Labouring Market
Right on cue amid the release of jobs data, its the stock market that is suddenly starting to labour.
In the two weeks since my call to"sell the market," the prevailing narrative has abruptly shifted to the negative. The gradual deceleration in the once 'exceptional' U.S. economy is beginning to show in the data. Weaker-than-expected manufacturing reports and a pronounced decline in the economic surprise index have soured the previously bullish outlook. Weaker employment data are now expected to proliferate, causing a problem for the stock market. Bad news has suddenly become bad news.
Weaker data, previously a signal to investors to add risk, is now giving rise to sober second thoughts. The mechanism of weaker inflation data that gave rise to rate-cutting expectations has been a propellant for higher stock valuations. Combined with higher-than-expected earnings over the past two quarters, the case for a bull run to new highs has been solid. But weakening earnings from a decelerating economy now threatens the bull case.
This week's data are expected to confirm a slowing of the labour market. Even if the April slowdown in retail sales and new orders doesn't show up in this data, it surely will in May or June. Job quitting, often seen as a leading indicator of labour demand, has been heading lower for months and is now below pre-COVID levels. The Fed has kept its foot on the rate hike brakes long enough. Their 'review mirror' approach is suddenly causing the economy to head into a ditch, even if they haven't noticed it yet.
Fed Quits Rate
Stocks will bear the brunt. Speculative fever has crescendoed with a meme-stock flare-up from Gamestop. Sucking in the last few FOMO retail speculators is what a bull market does best just before it corrects. Cleansing this irrational behaviour will create a better environment for a more prudent and sustainable phase in the secular bull market. You Reddit here first.

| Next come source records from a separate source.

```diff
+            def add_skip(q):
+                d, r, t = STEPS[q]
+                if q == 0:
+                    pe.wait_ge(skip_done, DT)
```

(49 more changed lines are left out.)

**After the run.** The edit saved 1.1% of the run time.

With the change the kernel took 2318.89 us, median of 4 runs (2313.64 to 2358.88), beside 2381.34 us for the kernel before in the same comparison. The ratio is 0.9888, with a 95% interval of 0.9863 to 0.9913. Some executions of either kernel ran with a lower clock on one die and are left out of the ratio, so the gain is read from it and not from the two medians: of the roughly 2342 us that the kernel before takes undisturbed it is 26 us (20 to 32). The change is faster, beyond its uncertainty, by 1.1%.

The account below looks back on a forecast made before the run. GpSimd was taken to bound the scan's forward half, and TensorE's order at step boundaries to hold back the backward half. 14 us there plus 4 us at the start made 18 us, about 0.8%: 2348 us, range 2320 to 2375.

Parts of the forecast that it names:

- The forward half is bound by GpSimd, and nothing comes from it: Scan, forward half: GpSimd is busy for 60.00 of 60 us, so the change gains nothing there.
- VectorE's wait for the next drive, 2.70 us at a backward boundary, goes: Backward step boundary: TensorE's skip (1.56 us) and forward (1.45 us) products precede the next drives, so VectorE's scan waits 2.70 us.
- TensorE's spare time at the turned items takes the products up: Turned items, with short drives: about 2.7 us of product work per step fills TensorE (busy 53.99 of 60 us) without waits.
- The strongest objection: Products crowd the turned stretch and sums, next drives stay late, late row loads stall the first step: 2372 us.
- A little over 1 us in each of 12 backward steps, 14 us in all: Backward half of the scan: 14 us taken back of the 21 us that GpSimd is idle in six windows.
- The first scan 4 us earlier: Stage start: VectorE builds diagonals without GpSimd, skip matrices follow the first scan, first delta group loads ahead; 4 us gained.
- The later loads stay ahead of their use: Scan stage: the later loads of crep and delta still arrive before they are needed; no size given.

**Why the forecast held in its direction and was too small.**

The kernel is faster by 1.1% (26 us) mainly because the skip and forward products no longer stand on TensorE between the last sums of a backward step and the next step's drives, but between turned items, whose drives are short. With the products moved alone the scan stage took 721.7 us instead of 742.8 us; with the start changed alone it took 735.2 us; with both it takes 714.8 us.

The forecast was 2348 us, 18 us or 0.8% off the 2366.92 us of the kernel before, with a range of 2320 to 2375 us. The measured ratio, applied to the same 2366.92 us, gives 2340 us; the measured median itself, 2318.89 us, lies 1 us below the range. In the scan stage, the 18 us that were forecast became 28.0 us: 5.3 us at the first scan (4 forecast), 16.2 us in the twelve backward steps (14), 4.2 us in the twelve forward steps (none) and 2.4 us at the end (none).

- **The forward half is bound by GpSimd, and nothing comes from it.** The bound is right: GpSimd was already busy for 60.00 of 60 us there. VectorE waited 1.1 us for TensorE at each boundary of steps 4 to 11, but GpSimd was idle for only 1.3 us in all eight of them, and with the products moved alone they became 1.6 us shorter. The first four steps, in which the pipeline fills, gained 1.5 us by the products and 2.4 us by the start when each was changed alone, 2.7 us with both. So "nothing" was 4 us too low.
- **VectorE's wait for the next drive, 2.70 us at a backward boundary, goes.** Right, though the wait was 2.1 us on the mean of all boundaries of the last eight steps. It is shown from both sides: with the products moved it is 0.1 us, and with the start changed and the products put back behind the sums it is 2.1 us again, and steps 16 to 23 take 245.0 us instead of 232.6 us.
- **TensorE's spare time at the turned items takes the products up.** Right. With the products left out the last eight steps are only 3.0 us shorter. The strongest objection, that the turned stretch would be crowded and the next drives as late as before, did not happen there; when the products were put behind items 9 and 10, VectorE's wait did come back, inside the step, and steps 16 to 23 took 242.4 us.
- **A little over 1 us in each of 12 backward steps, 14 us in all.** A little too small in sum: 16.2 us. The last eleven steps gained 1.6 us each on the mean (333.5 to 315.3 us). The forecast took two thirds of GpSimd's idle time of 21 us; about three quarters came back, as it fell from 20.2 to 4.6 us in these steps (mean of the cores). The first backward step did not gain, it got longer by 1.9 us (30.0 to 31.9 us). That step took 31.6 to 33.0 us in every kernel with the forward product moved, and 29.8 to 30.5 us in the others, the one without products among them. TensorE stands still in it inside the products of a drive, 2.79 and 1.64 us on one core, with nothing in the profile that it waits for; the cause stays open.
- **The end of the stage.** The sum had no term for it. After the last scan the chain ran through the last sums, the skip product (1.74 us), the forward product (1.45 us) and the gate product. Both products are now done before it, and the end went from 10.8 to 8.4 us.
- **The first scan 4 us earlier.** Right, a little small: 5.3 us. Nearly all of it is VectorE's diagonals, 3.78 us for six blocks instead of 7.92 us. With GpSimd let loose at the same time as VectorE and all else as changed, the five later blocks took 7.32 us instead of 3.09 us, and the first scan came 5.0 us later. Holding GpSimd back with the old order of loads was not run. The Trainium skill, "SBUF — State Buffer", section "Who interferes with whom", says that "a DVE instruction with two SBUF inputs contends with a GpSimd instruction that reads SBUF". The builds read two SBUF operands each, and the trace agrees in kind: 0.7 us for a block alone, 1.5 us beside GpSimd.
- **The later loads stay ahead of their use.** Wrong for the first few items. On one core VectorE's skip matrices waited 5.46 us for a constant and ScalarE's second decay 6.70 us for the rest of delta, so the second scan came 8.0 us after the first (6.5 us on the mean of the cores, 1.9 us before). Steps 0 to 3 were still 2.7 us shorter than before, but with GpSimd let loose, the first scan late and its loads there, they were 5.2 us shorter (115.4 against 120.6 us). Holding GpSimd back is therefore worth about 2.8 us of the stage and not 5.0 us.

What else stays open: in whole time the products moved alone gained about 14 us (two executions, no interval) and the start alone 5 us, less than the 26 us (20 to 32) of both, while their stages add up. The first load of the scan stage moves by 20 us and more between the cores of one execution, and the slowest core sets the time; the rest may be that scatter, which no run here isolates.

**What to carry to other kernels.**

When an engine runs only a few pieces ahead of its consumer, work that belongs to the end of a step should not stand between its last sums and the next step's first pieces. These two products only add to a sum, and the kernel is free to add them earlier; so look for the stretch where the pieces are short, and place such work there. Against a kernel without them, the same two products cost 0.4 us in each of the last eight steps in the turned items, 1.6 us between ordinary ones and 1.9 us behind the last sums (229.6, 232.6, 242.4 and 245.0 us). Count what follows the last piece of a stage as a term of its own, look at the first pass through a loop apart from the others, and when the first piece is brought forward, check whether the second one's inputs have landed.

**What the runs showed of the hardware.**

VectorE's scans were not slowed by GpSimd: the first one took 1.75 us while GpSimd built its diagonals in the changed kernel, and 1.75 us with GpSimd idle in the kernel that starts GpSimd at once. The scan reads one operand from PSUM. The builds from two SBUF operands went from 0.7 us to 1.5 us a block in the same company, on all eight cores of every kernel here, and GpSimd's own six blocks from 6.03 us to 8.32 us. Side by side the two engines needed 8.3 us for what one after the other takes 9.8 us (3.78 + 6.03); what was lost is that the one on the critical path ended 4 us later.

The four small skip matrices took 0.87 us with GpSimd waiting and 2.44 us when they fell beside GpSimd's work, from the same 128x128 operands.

I have steadfastly believed that any dis-inverting of the yield curve will reduce risk appetite. Restoring the 'normal' shape of 2-year yields below 10-year in the U.S. treasury market can only happen with pain. Now that the labour market is softening, the potential for higher 10-year yields has diminished. The likelihood of a sharp drop in 2-year yields is more plausible. Cue the negative estimate revisions.

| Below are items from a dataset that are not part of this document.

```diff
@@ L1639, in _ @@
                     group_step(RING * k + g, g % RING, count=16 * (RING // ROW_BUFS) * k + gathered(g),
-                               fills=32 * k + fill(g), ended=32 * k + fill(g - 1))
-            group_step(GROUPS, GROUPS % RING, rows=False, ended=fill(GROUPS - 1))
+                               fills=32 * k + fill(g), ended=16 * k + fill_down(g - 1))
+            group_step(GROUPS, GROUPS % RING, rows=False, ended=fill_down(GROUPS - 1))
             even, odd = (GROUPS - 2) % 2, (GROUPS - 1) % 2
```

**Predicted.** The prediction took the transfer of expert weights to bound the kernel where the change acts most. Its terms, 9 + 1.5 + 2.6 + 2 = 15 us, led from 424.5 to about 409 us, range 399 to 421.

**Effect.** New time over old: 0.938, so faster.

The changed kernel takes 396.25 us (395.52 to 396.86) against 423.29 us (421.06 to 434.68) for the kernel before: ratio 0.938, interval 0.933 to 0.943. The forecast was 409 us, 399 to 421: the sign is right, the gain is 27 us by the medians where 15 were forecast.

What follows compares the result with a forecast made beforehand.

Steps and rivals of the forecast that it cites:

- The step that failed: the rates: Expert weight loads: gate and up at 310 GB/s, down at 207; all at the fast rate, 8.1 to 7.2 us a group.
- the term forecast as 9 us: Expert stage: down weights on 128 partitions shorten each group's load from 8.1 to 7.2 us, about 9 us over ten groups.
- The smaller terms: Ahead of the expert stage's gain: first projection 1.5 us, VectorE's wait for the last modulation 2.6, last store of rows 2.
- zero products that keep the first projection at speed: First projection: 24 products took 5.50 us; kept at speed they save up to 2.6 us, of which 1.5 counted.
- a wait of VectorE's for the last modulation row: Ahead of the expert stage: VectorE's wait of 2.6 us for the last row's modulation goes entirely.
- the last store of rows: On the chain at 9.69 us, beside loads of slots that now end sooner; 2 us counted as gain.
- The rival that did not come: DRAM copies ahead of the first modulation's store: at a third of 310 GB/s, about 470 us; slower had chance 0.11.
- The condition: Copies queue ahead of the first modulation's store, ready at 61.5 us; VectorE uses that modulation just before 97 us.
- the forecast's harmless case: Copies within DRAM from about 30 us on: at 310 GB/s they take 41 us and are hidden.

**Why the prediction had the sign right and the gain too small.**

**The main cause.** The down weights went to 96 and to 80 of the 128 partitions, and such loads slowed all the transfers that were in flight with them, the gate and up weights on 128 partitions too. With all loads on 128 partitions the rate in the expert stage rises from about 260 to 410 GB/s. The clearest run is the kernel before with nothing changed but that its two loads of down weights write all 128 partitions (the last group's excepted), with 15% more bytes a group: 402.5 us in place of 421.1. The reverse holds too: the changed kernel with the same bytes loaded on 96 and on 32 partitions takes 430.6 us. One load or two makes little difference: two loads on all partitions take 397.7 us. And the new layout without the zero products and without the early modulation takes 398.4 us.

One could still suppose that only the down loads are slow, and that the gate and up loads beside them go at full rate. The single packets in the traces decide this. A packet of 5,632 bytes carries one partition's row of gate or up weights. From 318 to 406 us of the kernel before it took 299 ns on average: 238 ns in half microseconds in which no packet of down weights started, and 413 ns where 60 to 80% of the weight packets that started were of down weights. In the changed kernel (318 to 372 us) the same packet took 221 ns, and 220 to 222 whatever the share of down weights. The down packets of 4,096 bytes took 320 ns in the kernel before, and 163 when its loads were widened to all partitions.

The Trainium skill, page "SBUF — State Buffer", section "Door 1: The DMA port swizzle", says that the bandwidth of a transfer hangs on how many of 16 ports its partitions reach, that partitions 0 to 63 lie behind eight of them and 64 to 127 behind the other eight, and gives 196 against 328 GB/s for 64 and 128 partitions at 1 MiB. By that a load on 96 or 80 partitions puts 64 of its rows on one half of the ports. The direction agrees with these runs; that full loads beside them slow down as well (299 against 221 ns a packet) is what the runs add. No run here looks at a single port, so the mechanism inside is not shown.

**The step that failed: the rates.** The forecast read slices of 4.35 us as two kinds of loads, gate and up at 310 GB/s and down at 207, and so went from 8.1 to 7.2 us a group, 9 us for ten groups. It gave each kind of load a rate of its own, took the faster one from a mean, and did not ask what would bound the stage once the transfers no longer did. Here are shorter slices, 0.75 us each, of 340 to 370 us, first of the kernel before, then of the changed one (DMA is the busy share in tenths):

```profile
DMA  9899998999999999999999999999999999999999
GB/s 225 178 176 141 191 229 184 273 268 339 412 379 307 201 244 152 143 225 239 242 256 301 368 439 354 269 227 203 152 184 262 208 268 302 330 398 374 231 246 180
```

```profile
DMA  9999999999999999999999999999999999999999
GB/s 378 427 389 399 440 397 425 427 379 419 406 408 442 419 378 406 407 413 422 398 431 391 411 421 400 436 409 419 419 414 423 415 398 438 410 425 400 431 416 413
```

But before we get uber-bearish, consider that the risk appetite has been highly concentrated in the mega-cap tech space. The left-behind segments, mainly small-cap and slow-growth sectors such as financials, still suffer from a long period of underperformance. Foreign markets are acting well now that the U.S. dollar has broken trend. They have performed poorly during the AI-fuelled growth stock mania that drove this last six-month run. There will be bargains in these segments if the correction becomes more widespread. More vulnerable are overpriced former growth darlings like Tesla that were swept up in the over-hyped Mag Seven fever.
The macro backdrop is changing quickly. The narrative ping-pong game that has driven investor's reaction function should start coalescing on the weaker side of the argument. Increased political uncertainty should reinforce the downwardly biased risk market environment.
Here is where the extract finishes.